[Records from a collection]
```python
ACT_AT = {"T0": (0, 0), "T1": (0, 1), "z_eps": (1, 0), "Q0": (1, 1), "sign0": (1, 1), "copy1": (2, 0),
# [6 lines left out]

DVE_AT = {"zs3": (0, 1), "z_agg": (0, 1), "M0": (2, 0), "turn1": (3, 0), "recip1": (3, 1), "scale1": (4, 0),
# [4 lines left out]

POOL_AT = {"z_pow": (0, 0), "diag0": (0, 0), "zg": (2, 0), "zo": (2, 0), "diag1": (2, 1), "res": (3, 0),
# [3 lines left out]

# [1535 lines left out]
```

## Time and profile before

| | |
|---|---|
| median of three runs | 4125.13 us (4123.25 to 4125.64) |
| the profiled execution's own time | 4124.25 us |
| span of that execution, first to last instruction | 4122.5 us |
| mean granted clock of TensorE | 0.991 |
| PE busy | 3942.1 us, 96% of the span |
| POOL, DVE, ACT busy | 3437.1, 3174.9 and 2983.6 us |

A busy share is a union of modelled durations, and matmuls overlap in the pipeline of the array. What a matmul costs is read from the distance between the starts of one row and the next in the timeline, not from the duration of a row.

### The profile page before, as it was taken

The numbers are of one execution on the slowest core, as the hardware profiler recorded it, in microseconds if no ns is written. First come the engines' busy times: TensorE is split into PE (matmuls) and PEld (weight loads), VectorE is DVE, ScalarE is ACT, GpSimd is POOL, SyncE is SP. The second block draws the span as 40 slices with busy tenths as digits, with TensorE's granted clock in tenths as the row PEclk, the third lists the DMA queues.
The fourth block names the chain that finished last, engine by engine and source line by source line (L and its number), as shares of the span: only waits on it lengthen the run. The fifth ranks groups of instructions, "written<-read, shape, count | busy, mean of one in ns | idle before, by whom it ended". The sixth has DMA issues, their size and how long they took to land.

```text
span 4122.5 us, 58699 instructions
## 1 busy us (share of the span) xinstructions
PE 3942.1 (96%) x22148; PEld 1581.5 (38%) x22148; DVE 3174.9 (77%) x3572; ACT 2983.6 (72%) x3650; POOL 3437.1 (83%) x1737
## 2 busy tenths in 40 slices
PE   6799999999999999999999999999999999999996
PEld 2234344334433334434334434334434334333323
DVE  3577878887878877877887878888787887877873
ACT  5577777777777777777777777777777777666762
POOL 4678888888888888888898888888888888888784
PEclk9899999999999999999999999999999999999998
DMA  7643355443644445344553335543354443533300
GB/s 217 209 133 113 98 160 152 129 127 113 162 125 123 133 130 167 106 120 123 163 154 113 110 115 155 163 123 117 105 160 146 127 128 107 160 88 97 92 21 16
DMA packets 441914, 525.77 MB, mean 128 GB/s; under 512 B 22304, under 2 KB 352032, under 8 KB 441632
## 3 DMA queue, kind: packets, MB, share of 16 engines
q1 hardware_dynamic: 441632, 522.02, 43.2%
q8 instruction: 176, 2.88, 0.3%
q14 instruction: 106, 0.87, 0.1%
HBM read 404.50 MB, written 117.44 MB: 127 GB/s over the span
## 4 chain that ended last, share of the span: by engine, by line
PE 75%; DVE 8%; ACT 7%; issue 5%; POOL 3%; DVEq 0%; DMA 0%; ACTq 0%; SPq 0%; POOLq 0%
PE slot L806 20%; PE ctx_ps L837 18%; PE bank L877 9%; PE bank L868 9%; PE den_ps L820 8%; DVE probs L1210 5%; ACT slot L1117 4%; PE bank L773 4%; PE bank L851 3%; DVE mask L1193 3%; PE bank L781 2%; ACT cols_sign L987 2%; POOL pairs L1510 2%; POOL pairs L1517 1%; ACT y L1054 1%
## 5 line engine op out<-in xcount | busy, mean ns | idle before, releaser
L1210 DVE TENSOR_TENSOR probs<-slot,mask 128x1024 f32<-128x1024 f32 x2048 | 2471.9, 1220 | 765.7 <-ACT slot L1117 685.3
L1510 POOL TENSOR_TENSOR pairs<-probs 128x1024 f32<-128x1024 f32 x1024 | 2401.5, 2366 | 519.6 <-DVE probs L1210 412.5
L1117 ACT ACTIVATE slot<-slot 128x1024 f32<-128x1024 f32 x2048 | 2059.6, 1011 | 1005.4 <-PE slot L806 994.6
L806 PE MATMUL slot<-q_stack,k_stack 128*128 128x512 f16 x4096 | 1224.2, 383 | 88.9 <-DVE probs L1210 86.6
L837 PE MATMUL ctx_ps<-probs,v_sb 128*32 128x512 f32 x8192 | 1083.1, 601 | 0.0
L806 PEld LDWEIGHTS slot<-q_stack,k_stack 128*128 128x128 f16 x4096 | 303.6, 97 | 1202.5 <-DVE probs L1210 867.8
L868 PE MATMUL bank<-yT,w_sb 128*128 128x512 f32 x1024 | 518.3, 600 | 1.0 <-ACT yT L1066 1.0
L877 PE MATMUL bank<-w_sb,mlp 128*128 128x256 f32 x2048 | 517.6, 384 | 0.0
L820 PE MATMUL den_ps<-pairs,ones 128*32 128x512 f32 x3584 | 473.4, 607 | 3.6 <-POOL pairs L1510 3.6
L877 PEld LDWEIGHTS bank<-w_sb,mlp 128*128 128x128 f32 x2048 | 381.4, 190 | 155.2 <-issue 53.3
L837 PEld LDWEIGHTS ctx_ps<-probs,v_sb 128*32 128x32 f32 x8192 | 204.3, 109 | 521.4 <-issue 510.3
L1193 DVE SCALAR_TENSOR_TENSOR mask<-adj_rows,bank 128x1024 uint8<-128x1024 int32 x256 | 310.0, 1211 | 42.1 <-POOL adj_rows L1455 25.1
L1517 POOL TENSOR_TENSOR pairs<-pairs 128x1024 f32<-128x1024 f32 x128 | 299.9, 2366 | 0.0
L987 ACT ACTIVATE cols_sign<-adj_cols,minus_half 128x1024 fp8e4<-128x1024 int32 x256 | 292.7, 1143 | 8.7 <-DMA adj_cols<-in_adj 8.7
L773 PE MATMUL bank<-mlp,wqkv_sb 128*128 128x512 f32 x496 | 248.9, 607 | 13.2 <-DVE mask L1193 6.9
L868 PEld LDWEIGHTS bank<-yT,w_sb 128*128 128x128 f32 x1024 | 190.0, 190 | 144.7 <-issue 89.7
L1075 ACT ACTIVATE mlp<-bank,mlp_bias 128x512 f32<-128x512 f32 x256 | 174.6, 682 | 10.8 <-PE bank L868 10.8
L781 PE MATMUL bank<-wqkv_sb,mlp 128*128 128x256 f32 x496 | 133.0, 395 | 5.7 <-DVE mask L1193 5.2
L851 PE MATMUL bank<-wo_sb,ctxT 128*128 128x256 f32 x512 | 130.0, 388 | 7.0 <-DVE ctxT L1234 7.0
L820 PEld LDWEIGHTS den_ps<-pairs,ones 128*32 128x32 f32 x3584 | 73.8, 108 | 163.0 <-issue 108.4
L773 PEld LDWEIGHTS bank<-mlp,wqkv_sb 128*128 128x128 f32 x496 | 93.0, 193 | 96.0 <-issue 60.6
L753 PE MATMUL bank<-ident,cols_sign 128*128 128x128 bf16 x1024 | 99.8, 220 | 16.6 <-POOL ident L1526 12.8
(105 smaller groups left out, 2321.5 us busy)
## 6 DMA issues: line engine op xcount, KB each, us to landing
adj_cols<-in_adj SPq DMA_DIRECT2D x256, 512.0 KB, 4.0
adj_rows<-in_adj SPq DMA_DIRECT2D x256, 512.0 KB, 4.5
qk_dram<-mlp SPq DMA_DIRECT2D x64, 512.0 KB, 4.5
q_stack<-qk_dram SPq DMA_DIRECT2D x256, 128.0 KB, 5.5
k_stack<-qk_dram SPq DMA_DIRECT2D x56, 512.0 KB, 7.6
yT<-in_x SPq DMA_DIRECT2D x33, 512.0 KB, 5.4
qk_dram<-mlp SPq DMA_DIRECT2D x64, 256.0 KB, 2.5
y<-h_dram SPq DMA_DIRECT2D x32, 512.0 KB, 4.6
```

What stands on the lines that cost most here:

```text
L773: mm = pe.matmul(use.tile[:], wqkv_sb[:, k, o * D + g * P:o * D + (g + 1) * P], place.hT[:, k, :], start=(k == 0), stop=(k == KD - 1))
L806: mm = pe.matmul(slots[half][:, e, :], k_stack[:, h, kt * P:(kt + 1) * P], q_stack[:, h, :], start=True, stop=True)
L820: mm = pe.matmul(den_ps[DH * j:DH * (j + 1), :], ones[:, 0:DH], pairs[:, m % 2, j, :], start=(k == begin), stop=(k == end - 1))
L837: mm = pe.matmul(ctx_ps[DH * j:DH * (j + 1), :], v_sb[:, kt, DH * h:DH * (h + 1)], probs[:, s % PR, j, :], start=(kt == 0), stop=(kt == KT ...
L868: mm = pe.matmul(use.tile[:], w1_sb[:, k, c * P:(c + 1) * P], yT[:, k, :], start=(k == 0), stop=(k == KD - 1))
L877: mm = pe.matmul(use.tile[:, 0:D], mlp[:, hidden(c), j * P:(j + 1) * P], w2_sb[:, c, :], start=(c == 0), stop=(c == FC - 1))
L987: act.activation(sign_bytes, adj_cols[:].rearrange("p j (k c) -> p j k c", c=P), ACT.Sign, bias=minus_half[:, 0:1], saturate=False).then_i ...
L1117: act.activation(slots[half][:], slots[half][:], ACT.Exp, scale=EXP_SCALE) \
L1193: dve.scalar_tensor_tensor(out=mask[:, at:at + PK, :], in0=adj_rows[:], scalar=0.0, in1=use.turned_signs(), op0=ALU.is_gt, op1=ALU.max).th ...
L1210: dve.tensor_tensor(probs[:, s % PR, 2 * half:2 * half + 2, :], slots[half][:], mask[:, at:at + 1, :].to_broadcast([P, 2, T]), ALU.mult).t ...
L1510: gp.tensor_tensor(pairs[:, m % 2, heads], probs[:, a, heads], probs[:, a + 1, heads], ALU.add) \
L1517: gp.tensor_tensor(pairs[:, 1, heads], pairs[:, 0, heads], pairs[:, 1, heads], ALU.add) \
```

How to complete this task -
Return only the number of lines in the data that contain "LDWEIGHTS".

Completed task -
6